[Your instructions]
Start at the line in the entries below that contains "has another tag.", stop at the line that contains "u+13. It closes.", and output exactly the lines in that span, both ends included.

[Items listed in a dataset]
= = = = =

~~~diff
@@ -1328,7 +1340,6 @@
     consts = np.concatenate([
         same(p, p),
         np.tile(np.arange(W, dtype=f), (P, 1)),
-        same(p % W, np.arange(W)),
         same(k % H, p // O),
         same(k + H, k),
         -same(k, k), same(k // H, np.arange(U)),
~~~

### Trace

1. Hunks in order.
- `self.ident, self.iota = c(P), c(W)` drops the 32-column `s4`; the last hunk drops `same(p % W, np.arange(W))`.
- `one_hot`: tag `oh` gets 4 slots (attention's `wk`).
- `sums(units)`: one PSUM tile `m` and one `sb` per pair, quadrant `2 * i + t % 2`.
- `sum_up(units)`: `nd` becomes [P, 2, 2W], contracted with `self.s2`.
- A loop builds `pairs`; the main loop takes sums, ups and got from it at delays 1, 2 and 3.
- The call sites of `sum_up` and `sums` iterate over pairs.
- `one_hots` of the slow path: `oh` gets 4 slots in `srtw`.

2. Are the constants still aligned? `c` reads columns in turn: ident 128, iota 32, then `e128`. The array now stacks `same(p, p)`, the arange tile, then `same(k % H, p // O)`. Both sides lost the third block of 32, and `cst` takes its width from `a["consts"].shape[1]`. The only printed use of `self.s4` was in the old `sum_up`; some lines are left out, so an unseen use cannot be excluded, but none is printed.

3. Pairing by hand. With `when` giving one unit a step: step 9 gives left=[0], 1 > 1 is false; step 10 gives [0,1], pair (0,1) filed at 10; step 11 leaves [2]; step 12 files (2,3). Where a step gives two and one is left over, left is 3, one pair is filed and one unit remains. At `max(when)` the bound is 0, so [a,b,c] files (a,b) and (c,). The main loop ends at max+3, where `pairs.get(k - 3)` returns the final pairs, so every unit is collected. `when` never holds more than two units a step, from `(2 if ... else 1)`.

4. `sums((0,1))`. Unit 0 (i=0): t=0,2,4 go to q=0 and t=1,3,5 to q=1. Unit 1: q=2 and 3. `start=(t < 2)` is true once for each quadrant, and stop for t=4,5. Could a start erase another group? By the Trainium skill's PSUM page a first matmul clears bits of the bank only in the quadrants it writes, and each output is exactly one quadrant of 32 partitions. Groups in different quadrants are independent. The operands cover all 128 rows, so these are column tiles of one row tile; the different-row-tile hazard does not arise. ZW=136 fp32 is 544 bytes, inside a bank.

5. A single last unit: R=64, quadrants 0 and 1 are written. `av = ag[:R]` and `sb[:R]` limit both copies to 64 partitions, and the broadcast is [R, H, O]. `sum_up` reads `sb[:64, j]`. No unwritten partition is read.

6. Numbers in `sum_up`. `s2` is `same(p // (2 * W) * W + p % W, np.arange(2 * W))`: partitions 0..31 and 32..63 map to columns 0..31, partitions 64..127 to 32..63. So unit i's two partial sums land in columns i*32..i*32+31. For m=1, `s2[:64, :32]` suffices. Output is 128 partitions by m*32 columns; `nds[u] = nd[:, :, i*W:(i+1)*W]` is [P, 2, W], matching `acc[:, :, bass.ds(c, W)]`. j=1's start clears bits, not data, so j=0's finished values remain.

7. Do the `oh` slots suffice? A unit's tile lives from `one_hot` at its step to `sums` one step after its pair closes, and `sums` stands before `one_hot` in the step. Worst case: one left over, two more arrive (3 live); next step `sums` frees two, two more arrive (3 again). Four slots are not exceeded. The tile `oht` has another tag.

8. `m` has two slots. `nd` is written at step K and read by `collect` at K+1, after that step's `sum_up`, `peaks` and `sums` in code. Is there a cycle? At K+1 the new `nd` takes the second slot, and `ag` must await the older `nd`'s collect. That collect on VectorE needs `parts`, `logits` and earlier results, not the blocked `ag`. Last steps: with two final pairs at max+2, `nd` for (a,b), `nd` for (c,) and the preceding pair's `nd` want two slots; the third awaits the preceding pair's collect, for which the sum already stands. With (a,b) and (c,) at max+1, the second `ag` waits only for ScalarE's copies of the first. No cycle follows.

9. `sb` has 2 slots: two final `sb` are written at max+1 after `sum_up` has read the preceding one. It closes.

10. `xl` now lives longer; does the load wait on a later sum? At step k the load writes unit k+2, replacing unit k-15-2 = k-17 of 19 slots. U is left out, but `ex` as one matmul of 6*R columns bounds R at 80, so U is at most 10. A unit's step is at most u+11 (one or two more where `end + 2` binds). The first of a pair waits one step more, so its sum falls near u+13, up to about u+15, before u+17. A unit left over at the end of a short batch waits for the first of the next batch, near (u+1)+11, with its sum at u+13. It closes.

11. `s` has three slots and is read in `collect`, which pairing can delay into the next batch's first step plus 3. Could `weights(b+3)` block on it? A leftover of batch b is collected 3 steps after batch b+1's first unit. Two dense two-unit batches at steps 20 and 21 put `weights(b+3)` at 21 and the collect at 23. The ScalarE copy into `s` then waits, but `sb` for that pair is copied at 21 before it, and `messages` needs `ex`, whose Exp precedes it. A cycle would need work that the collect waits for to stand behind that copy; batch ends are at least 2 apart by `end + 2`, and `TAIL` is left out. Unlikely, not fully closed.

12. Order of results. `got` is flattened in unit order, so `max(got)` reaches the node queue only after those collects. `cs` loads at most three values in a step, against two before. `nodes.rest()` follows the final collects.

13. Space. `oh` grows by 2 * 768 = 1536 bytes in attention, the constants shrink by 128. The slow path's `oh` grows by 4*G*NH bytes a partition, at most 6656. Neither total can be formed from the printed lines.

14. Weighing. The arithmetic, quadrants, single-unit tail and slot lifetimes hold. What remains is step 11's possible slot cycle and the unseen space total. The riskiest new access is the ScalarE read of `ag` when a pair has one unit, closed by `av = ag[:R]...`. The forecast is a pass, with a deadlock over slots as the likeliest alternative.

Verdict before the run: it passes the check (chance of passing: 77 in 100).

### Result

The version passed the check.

= = = = =

[Answer section]
7. Do the `oh` slots suffice? A unit's tile lives from `one_hot` at its step to `sums` one step after its pair closes, and `sums` stands before `one_hot` in the step. Worst case: one left over, two more arrive (3 live); next step `sums` frees two, two more arrive (3 again). Four slots are not exceeded. The tile `oht` has another tag.

8. `m` has two slots. `nd` is written at step K and read by `collect` at K+1, after that step's `sum_up`, `peaks` and `sums` in code. Is there a cycle? At K+1 the new `nd` takes the second slot, and `ag` must await the older `nd`'s collect. That collect on VectorE needs `parts`, `logits` and earlier results, not the blocked `ag`. Last steps: with two final pairs at max+2, `nd` for (a,b), `nd` for (c,) and the preceding pair's `nd` want two slots; the third awaits the preceding pair's collect, for which the sum already stands. With (a,b) and (c,) at max+1, the second `ag` waits only for ScalarE's copies of the first. No cycle follows.

9. `sb` has 2 slots: two final `sb` are written at max+1 after `sum_up` has read the preceding one. It closes.

10. `xl` now lives longer; does the load wait on a later sum? At step k the load writes unit k+2, replacing unit k-15-2 = k-17 of 19 slots. U is left out, but `ex` as one matmul of 6*R columns bounds R at 80, so U is at most 10. A unit's step is at most u+11 (one or two more where `end + 2` binds). The first of a pair waits one step more, so its sum falls near u+13, up to about u+15, before u+17. A unit left over at the end of a short batch waits for the first of the next batch, near (u+1)+11, with its sum at u+13. It closes.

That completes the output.